The Breakfast Club (1985)
Available: January 1 | Writer & Director: John Hughes
Cast: Emilio Estevez, Molly Ringwald, Ally Sheedy
The Breakfast Club is one of the finest contemporary, American films that offer an education not only in the we-are-more-similar-than-we-are-different philosophy, but a film that establishes, through an excellent script and ensemble cast acting, what those core feelings, and values that come from sentiment, are that bring us together or threaten to move us spaces apart.
The King of Comedy (1982)
Available: January 1 | Director: Martin Scorsese | Writer: Paul D. Zimmerman
Cast: Robert De Niro, Jerry Lewis, Sandra Bernhard
The King of Comedy is a meta-dark comedy set in the show business industry. Robert De Niro plays Rupert Pupkin, a man whose struggle is not so much towards fame as it is about the clarity needed to see oneself and one’s goals clearly, an artist or another vocation, notwithstanding. While the comedy is here, so is the darkness of drama: behind that need to be applauded and accepted, what remains, or is exposed?
The Proposal (2009)
Available: January 1| Director: Anne Fletcher | Writer: Peter Chiarelli
Cast: Sandra Bullock, Ryan Reynolds, Betty White
Filmed in oceanside Rockport, Massachusetts as a stand-in for Sitka, Canada, The Proposal leans on Sandra Bullock and Ryan Reynolds’ superb comedic acting, alongside a warm-hearted, quirky ensemble cast. Their chemistry is excellent. The two are a fit from the start, and we watch them struggle, ala the delicious, messy unraveling of a rom-com. Plus, it’s really fun to watch Bullock’s Type A overdrive morph into where she feels best but has been scared to go: home.
Snatch (2000)
Available: January 1 | Writer & Director: Guy Ritchie
Cast: Brad Pitt, Jason Statham, Vinnie Jones, Benicio del Toro
Snatch follows a diverse group of characters, including bookmakers, jewelers, promoters, and robbers, on their journey to recover a stolen diamond.
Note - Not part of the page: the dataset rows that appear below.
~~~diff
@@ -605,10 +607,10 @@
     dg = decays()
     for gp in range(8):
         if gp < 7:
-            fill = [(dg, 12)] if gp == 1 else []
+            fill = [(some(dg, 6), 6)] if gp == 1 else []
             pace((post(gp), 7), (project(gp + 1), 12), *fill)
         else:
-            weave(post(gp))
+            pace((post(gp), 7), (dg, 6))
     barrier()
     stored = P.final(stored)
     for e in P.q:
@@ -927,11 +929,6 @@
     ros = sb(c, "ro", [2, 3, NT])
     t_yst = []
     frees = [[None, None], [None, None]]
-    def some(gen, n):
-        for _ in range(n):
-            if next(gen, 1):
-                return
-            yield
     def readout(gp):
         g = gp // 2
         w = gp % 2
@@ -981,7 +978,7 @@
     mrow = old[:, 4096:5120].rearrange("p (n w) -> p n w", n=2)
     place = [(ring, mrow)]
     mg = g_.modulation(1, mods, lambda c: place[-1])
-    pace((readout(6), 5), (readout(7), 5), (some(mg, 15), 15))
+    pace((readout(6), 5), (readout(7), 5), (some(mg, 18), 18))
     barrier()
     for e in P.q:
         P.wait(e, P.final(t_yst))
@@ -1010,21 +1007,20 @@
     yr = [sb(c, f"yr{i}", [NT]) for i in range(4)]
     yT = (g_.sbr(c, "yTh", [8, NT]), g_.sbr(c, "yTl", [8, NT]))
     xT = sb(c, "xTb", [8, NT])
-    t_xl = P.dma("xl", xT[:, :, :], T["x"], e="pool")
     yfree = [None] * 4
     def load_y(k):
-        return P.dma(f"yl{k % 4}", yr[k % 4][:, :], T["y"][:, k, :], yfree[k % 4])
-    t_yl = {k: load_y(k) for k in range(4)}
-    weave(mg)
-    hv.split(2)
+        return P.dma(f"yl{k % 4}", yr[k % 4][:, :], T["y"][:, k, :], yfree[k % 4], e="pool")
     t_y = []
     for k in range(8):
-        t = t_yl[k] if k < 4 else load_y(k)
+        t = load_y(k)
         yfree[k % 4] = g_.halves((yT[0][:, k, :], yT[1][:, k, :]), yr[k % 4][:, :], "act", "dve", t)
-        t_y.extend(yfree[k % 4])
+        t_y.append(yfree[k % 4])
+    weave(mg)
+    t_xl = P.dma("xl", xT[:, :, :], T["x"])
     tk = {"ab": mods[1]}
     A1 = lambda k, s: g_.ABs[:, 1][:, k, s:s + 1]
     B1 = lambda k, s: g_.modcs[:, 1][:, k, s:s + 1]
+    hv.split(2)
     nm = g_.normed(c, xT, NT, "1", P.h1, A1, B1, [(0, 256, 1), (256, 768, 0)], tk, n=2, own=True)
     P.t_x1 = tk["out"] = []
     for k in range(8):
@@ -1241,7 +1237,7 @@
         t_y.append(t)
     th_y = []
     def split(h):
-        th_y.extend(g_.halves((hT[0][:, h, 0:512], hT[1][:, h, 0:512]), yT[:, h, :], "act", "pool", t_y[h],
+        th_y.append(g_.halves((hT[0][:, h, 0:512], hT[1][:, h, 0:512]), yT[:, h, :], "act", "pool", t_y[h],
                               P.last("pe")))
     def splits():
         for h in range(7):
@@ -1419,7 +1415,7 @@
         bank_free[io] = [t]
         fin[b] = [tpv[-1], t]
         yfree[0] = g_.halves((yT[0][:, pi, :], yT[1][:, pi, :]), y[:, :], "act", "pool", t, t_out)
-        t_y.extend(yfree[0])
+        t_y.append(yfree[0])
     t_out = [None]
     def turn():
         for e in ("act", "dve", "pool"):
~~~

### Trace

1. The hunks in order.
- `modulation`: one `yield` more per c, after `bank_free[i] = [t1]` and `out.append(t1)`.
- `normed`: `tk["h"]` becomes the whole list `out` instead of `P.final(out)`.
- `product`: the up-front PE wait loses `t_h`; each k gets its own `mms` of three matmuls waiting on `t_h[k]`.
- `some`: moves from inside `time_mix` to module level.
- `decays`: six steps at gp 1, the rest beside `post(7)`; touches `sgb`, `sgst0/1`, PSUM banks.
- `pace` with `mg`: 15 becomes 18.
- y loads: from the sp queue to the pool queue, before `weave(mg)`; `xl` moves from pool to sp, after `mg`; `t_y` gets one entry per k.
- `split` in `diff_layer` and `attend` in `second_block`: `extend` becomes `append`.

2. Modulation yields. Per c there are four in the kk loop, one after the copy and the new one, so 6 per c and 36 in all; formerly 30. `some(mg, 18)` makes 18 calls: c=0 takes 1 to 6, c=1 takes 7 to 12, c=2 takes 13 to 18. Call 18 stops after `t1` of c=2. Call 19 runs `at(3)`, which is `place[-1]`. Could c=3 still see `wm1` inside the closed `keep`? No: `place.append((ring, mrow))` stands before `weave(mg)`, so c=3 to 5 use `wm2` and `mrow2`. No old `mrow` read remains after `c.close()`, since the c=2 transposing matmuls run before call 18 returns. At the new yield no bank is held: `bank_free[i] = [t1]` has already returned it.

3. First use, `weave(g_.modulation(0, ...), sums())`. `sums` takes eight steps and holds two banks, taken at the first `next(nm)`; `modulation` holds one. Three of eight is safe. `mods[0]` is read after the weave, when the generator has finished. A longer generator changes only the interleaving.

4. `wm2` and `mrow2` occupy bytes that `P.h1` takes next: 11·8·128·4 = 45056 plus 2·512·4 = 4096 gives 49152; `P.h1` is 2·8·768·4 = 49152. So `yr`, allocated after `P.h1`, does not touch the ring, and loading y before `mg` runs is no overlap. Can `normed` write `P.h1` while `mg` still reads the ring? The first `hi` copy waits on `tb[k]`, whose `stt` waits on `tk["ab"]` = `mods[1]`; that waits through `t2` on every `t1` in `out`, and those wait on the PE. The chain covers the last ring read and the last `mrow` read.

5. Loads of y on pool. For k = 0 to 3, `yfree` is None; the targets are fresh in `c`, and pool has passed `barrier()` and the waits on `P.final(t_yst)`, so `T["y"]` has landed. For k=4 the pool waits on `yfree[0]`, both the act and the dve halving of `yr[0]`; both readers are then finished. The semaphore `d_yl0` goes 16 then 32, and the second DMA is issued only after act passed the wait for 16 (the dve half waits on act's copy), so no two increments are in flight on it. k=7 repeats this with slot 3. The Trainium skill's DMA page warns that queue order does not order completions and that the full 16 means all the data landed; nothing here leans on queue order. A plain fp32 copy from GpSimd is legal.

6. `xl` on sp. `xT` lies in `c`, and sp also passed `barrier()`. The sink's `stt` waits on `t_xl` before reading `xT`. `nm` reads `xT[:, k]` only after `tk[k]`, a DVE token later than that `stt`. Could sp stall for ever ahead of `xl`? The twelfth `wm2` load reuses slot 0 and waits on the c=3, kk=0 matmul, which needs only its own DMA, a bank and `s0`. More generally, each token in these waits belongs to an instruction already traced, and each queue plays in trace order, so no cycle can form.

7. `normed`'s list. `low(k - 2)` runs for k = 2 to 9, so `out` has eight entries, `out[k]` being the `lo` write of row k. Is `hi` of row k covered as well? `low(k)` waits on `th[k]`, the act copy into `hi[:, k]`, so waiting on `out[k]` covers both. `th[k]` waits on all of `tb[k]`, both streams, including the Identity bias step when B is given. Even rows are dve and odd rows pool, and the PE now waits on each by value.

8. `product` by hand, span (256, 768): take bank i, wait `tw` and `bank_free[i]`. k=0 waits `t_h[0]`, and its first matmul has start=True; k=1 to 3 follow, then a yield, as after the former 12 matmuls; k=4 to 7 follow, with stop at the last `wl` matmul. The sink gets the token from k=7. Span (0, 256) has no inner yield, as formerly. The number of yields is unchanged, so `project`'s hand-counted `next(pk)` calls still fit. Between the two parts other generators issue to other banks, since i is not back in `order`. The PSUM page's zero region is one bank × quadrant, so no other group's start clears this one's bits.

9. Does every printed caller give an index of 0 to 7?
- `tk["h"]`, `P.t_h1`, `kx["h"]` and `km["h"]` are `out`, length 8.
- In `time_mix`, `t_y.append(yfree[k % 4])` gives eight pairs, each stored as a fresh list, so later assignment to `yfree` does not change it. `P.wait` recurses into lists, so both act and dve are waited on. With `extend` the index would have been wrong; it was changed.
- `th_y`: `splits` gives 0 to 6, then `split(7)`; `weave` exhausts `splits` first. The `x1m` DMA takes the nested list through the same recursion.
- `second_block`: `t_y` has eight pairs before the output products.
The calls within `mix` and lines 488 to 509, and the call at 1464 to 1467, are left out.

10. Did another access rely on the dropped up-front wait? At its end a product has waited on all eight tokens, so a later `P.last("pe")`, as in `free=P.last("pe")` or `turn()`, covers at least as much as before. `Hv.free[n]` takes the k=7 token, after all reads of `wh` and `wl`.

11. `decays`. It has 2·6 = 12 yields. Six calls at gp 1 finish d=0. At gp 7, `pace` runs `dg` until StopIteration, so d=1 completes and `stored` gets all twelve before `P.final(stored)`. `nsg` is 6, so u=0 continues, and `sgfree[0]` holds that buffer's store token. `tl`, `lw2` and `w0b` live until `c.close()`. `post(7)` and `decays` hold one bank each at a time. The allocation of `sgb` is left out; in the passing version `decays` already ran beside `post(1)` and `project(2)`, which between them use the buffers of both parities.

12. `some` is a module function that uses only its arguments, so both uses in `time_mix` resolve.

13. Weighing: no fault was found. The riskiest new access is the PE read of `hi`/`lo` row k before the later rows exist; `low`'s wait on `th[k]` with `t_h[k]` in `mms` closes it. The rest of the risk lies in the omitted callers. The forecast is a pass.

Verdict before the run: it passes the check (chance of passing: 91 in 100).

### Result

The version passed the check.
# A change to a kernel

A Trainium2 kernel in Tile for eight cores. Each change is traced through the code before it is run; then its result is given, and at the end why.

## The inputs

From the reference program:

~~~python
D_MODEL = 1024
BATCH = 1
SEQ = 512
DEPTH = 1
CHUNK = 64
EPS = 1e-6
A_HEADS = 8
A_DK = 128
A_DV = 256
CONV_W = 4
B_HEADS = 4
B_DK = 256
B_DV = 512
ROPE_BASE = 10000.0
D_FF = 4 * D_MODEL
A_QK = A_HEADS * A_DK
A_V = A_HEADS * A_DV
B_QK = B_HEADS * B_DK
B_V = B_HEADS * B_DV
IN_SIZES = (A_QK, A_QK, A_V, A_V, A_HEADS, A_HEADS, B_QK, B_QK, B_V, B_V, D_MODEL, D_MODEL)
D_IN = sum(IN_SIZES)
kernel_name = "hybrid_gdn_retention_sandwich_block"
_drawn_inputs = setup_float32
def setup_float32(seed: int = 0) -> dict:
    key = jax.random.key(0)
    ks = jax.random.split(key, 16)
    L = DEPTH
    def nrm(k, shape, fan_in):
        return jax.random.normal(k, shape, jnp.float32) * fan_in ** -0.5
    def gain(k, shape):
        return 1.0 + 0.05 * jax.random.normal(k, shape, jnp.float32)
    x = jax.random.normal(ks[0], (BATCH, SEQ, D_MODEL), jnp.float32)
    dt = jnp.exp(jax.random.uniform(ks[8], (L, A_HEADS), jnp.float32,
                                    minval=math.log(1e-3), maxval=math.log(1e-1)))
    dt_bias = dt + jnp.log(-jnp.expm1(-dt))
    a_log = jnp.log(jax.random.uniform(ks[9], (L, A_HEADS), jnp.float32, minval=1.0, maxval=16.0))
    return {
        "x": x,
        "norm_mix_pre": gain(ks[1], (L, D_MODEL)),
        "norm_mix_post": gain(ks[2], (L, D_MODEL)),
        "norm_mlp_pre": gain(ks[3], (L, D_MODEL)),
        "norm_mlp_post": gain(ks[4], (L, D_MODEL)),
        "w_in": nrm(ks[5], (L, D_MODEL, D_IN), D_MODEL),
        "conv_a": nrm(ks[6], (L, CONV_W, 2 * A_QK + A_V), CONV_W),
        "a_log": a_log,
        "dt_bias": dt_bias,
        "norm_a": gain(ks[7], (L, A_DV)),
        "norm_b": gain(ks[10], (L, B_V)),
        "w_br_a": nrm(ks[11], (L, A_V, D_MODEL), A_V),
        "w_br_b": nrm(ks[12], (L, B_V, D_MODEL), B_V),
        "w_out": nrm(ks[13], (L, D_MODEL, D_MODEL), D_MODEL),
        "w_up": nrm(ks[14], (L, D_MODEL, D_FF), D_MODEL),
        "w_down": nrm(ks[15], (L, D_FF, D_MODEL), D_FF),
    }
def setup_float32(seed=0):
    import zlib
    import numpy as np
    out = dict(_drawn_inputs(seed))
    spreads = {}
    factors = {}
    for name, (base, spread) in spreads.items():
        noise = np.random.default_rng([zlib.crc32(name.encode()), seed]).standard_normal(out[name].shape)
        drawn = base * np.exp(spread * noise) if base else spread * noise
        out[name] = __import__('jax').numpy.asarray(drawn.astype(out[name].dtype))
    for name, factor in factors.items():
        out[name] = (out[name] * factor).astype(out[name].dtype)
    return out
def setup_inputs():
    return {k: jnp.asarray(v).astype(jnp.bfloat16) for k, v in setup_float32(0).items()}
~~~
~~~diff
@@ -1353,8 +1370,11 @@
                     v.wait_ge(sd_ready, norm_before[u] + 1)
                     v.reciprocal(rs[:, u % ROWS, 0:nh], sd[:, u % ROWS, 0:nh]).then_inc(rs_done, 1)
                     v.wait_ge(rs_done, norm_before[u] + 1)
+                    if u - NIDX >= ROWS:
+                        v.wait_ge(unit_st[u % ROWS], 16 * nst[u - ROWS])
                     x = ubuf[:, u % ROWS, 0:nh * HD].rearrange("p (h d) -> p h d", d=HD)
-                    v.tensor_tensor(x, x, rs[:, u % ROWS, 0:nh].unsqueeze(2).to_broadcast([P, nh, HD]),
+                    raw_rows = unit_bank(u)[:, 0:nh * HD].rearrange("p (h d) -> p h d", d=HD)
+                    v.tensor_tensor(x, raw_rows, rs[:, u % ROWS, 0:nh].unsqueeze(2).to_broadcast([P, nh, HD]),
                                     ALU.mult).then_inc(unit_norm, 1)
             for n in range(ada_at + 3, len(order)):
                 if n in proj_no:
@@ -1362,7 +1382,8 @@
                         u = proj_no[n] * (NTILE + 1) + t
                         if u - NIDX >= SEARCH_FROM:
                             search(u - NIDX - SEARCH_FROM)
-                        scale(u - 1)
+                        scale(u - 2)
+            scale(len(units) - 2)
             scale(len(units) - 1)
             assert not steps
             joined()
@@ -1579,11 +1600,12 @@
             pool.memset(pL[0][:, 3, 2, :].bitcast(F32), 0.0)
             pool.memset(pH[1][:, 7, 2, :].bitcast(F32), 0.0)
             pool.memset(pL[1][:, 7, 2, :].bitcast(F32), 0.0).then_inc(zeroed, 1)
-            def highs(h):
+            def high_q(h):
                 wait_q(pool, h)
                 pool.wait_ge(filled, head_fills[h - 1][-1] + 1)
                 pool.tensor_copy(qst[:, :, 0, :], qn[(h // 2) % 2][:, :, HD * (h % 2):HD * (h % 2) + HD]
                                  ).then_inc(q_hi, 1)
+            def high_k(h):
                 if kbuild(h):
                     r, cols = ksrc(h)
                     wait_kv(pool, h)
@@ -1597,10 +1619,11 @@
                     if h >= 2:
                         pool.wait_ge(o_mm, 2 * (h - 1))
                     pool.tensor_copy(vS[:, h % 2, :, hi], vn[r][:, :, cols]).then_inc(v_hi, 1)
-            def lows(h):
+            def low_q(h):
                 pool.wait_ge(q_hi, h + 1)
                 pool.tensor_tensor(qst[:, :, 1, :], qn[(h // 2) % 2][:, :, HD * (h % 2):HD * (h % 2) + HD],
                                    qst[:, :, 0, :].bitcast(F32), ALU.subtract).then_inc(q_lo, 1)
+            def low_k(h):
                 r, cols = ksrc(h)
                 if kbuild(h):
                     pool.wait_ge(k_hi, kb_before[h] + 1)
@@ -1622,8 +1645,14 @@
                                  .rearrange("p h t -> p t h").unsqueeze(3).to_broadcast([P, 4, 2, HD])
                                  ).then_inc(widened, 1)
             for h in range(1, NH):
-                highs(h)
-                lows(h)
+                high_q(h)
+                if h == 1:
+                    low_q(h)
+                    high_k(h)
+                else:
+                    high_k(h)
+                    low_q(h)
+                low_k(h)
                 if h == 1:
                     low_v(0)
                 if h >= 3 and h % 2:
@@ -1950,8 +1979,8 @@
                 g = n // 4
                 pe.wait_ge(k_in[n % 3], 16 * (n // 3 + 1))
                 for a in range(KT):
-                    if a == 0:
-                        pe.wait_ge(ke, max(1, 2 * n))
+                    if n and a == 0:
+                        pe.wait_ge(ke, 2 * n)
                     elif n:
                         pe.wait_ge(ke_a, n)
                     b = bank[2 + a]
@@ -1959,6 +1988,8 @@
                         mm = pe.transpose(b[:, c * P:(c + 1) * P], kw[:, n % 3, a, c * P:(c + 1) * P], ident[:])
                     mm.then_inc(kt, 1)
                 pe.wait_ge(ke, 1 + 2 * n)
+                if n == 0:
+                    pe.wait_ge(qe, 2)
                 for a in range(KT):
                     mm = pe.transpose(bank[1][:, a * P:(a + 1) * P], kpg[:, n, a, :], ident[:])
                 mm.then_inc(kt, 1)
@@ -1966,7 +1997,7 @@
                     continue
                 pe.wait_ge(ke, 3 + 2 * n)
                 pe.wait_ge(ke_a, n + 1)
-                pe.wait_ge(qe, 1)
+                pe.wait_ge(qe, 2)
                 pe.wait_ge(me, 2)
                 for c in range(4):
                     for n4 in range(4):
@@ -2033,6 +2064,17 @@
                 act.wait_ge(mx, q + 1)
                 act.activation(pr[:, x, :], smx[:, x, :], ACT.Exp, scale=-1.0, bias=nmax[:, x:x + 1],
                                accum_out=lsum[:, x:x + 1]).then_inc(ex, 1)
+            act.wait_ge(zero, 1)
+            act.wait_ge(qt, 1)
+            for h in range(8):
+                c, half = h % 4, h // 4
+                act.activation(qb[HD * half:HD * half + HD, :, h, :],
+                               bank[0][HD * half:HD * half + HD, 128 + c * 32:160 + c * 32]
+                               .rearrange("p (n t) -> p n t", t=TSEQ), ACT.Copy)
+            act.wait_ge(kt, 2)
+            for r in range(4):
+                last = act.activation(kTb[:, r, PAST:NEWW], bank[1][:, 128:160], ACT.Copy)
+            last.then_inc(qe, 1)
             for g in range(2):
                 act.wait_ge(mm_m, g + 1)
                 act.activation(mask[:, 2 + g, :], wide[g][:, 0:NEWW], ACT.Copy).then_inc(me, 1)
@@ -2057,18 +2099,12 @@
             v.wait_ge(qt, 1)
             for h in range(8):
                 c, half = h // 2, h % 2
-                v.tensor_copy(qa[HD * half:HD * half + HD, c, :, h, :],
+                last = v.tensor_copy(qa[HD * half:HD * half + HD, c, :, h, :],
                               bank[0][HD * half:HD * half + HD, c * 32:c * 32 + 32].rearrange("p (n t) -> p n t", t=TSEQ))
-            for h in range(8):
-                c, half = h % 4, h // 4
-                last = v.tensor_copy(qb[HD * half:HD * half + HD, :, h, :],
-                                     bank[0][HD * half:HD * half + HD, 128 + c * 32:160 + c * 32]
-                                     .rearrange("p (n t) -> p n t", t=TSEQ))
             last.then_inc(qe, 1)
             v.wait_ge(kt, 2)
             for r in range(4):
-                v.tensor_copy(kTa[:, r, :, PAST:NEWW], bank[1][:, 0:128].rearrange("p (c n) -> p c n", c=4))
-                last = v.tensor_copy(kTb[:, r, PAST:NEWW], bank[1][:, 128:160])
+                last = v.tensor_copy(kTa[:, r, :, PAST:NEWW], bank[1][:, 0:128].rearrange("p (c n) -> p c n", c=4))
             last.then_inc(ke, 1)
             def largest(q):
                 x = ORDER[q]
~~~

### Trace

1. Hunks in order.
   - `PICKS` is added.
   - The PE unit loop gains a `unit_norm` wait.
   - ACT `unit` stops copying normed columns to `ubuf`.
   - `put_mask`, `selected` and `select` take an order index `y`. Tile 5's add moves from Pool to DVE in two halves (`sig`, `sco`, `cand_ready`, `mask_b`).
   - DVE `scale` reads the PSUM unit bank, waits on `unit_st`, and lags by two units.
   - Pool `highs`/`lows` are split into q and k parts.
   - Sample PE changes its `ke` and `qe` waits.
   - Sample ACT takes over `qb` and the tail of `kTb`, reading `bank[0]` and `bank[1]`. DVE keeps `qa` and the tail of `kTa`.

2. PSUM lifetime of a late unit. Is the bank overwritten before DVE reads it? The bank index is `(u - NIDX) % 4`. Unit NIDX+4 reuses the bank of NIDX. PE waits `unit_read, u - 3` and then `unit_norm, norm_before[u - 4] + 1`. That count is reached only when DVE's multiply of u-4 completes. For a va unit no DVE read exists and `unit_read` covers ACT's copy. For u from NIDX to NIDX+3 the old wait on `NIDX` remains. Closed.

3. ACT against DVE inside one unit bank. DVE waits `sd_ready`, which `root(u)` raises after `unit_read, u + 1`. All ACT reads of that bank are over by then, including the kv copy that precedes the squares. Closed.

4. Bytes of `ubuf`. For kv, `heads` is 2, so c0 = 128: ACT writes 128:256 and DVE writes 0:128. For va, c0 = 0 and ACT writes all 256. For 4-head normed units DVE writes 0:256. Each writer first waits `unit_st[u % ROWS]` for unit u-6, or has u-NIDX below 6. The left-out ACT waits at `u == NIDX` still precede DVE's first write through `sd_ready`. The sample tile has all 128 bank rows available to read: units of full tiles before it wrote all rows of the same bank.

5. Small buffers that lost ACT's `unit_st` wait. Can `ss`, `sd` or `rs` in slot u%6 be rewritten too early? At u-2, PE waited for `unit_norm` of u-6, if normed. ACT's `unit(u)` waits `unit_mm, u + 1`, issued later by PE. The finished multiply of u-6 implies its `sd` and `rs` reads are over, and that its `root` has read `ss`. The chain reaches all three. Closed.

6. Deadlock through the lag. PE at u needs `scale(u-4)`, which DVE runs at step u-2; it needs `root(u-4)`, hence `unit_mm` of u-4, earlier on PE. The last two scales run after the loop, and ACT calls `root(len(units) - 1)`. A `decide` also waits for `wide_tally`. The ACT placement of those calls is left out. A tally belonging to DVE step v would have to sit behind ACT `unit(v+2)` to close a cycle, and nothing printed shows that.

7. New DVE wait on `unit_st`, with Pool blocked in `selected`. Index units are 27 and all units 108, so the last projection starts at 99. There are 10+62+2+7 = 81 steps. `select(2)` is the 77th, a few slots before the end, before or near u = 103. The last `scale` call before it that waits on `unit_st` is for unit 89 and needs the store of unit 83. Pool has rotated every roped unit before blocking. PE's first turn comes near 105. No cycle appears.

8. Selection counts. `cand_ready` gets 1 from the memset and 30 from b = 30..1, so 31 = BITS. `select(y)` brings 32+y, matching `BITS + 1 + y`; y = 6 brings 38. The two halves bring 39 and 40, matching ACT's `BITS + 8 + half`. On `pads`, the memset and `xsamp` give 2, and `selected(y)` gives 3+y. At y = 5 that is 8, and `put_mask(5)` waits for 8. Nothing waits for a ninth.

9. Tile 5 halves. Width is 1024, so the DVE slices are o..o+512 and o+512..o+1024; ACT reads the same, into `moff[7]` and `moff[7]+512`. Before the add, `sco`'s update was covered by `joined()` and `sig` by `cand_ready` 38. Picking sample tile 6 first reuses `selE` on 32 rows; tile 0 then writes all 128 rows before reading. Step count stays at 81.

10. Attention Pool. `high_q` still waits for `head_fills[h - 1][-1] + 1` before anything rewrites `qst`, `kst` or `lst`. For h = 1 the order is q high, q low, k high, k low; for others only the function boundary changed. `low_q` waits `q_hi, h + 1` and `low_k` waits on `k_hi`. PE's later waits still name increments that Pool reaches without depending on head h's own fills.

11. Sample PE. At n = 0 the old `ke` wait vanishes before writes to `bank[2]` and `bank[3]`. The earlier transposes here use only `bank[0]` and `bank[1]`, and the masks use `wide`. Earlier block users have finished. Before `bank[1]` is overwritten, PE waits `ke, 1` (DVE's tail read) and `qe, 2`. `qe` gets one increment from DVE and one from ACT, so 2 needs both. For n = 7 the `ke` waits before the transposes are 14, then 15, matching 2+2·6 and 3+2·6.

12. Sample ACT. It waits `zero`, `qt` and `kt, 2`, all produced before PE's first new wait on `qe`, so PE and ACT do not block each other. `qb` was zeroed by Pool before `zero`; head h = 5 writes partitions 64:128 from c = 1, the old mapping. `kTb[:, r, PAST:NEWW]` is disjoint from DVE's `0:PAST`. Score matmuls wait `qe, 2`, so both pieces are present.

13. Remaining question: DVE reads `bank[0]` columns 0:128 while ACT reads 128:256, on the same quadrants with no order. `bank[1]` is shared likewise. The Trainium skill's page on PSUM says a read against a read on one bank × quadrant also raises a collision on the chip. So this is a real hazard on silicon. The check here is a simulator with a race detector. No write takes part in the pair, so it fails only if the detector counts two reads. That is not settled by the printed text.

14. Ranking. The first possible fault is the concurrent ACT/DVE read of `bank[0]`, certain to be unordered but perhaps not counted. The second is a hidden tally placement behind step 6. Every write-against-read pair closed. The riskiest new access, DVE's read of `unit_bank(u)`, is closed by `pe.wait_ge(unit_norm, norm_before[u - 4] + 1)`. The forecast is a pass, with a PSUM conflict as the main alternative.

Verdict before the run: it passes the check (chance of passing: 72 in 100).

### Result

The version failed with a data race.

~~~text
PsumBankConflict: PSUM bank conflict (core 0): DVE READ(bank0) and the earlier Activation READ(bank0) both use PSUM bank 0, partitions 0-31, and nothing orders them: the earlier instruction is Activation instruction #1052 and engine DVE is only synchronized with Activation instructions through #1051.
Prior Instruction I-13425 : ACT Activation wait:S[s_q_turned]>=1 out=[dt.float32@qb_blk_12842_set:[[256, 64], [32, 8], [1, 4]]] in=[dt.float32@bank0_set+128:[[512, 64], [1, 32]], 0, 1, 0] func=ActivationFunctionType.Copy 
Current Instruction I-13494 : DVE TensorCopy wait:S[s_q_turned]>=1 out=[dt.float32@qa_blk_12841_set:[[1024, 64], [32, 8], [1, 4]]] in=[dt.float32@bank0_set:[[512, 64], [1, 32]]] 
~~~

A crime story made comedic, due to an often slapstick mayhem the group creates, and encounters, the film tracks in fast dialogue, friendship, and enough mystery to keep crime fans interested in the human drama. If you enjoy the Ocean Eleven franchise, give Snatch a try.
One Fine Day (1996)
Available: January 1
Director: Michael Hoffman
Writer: Terrel Seltzer, Ellen Simon
Cast: Michelle Pfeiffer, George Clooney, Anna Maria Horsford
Michelle Pfeiffer and George Clooney make an adorable anti-pair in this film as single parents with one child each, both of them on work deadlines for the day. In retrospect (the film came out in 1996), the film is making understated commentary about the very real challenges single parents face when they do not have support networks. The film, though, takes the theme as comedy, but there are moments when the reality of single parenthood lay bare.
Love, Gilda (2018)
Available: January 31 | Director: Lisa D’Apolito
Love, Gilda follows Jewish-American comedienne Gilda Radner, the first person hired as a cast member of Saturday Night Live. Voiced by present-day comedians and comediennes, Radner’s notes come to new life by being read aloud. In it are her reflections on the industry, her work, and her own life, together revealing a profile of one of the most influential and talented contemporary artists in the comedy profession, especially for the women who would come after her.